Seminar Literasi Hari Buku Nasional, Santri Dayah Samudera Pasai Madani Antusias Belajar Menulis dan Jurnalistik
Dalam rangka memperingati Hari Buku Nasional, Perpustakaan Dayah Samudera Pasai Madani kembali mengadakan seminar literasi bertema “Read, Write, and Lead: Santri, Literasi, dan Masa Depan Peradaban.” Kegiatan ini menjadi salah satu upaya untuk menumbuhkan budaya membaca dan menulis di kalangan santri.
Seminar kali ini menghadirkan tiga pemateri inspiratif, yaitu Rahmat Aulia, Raihan Lubis, serta Putri Handayani.
Dalam sesinya, Rahmat Aulia menyampaikan materi bertema “Membaca Dunia, Menulis Masa Depan.” Ia mengajak para santri untuk menjadikan membaca sebagai jalan memperluas wawasan dan menulis sebagai sarana meninggalkan jejak pemikiran.
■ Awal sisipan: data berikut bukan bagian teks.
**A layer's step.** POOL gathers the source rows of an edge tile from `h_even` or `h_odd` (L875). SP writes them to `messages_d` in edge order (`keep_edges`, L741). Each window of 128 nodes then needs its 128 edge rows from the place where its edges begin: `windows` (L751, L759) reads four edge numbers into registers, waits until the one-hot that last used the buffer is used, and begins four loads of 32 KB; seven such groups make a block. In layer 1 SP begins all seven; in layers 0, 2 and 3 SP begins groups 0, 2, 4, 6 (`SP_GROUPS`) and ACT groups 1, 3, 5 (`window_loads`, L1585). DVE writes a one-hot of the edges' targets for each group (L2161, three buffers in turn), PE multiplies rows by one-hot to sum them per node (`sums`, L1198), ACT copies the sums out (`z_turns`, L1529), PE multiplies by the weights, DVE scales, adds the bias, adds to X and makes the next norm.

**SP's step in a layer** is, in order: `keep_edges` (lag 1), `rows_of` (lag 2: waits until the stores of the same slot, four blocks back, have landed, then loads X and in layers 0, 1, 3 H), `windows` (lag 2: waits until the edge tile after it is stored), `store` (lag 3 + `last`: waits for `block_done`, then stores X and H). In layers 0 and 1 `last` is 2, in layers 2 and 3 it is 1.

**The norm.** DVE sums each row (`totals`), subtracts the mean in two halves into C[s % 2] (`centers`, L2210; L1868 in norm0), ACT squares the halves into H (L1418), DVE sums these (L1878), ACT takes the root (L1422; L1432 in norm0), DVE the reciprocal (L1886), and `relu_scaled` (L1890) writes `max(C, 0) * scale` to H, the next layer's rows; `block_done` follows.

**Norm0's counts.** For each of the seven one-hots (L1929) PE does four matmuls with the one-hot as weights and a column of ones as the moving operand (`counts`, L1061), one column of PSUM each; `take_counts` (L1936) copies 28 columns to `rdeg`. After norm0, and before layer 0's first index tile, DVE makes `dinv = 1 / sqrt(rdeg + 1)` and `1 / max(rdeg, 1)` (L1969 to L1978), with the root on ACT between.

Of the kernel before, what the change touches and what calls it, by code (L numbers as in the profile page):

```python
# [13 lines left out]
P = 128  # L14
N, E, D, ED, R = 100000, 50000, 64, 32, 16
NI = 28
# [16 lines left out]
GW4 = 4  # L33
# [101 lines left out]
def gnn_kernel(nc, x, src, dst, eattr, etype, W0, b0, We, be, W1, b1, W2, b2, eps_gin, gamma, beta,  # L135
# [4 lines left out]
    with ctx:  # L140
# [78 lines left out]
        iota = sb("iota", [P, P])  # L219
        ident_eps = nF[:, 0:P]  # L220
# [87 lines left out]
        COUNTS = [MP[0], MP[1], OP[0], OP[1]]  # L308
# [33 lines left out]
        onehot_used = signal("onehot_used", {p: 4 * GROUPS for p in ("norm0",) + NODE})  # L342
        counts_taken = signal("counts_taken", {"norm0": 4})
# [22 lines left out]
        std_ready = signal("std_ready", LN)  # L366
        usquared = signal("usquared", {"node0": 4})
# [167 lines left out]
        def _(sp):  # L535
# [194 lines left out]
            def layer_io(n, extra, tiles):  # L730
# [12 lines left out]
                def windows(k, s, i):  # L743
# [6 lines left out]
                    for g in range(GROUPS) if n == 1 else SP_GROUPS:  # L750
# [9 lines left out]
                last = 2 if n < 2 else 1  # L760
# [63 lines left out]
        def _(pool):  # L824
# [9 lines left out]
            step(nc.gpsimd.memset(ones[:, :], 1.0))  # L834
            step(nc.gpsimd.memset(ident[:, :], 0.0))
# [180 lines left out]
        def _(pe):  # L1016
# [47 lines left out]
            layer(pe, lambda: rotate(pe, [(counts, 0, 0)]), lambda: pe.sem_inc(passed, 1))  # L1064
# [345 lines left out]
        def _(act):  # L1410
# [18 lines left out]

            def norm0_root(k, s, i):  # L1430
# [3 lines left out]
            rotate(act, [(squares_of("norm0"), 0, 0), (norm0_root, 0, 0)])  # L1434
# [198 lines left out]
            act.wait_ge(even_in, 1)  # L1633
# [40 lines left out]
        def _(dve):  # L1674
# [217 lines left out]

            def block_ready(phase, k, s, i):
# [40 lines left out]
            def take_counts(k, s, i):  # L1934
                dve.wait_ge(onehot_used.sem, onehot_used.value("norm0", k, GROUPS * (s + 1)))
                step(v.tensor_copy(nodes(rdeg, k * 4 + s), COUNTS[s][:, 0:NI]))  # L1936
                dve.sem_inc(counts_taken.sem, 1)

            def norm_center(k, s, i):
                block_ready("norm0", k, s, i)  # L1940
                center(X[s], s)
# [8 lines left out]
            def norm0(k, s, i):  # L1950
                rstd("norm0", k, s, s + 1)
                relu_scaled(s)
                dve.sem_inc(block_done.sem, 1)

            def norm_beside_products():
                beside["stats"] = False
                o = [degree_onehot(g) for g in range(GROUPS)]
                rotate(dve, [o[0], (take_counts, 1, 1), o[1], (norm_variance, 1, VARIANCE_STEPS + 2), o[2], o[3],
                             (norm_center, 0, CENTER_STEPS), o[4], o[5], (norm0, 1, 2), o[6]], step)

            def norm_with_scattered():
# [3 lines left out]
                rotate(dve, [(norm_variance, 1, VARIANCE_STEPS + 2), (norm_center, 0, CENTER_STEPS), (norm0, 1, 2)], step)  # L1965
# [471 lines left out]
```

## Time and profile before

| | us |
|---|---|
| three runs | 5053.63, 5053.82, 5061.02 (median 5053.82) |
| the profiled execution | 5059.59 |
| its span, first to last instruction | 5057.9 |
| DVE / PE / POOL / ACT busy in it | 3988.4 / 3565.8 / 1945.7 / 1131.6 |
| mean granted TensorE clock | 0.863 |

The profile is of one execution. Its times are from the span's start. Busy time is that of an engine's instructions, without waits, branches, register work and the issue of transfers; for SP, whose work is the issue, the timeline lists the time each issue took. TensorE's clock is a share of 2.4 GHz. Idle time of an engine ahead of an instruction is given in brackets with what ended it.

Sementara itu, Raihan Lubis membawakan materi bertema “Di Balik Berita: Dunia Jurnalistik dan Kekuatan Media.” Dalam pemaparannya, ia menjelaskan bagaimana seseorang dapat menjadi jurnalis serta pentingnya unsur 5W+1H dalam penyampaian berita. Ia juga menekankan bahwa berita yang baik harus disampaikan berdasarkan fakta, bukan opini. Menurutnya, tugas seorang jurnalis adalah memverifikasi data sebelum dipublikasikan kepada masyarakat.
Pada sesi berikutnya, Putri Handayani menceritakan perjalanan berdirinya komunitas literasi Pustaka Kampung Impian yang ia bangun bersama timnya. Ia juga membagikan buku karyanya yang berjudul sama dengan nama komunitas tersebut.
Dalam seminar ini, pimpinan Dayah, M. Fadhillah, turut menyampaikan pesan tentang pentingnya menulis. Beliau mengutip ungkapan populer dari Imam Syafi’i, “Ilmu adalah buruan dan menulis adalah ikatannya.” Ungkapan tersebut bermakna bahwa ilmu yang diperoleh harus dicatat agar tidak mudah hilang, layaknya buruan yang diikat agar tidak lepas.
Sebagai bentuk praktik langsung dari materi yang disampaikan, para santri juga diajak mengikuti sesi menulis. Setelah pemateri pertama dan kedua menyampaikan materinya, para santri diminta membuat contoh berita dan contoh cerita.
Melalui kegiatan seminar ini, diharapkan semangat membaca dan menulis para santri semakin tumbuh dan berkembang. Sebagaimana pesan yang disampaikan Putri Handayani, “Membaca akan membuatmu mengenal dunia. Menulis akan membuatmu dikenal dunia. Setiap tulisan akan menemui pembacanya.”
Sebagai penutup acara, para santri langsung mengerumuni bazar buku yang disediakan oleh Gramedia. Antusiasme mereka terlihat begitu tinggi untuk melihat, memilih, hingga memiliki buku-buku yang menarik perhatian mereka. Suasana bazar dipenuhi semangat literasi, menunjukkan besarnya minat para santri terhadap dunia membaca dan buku.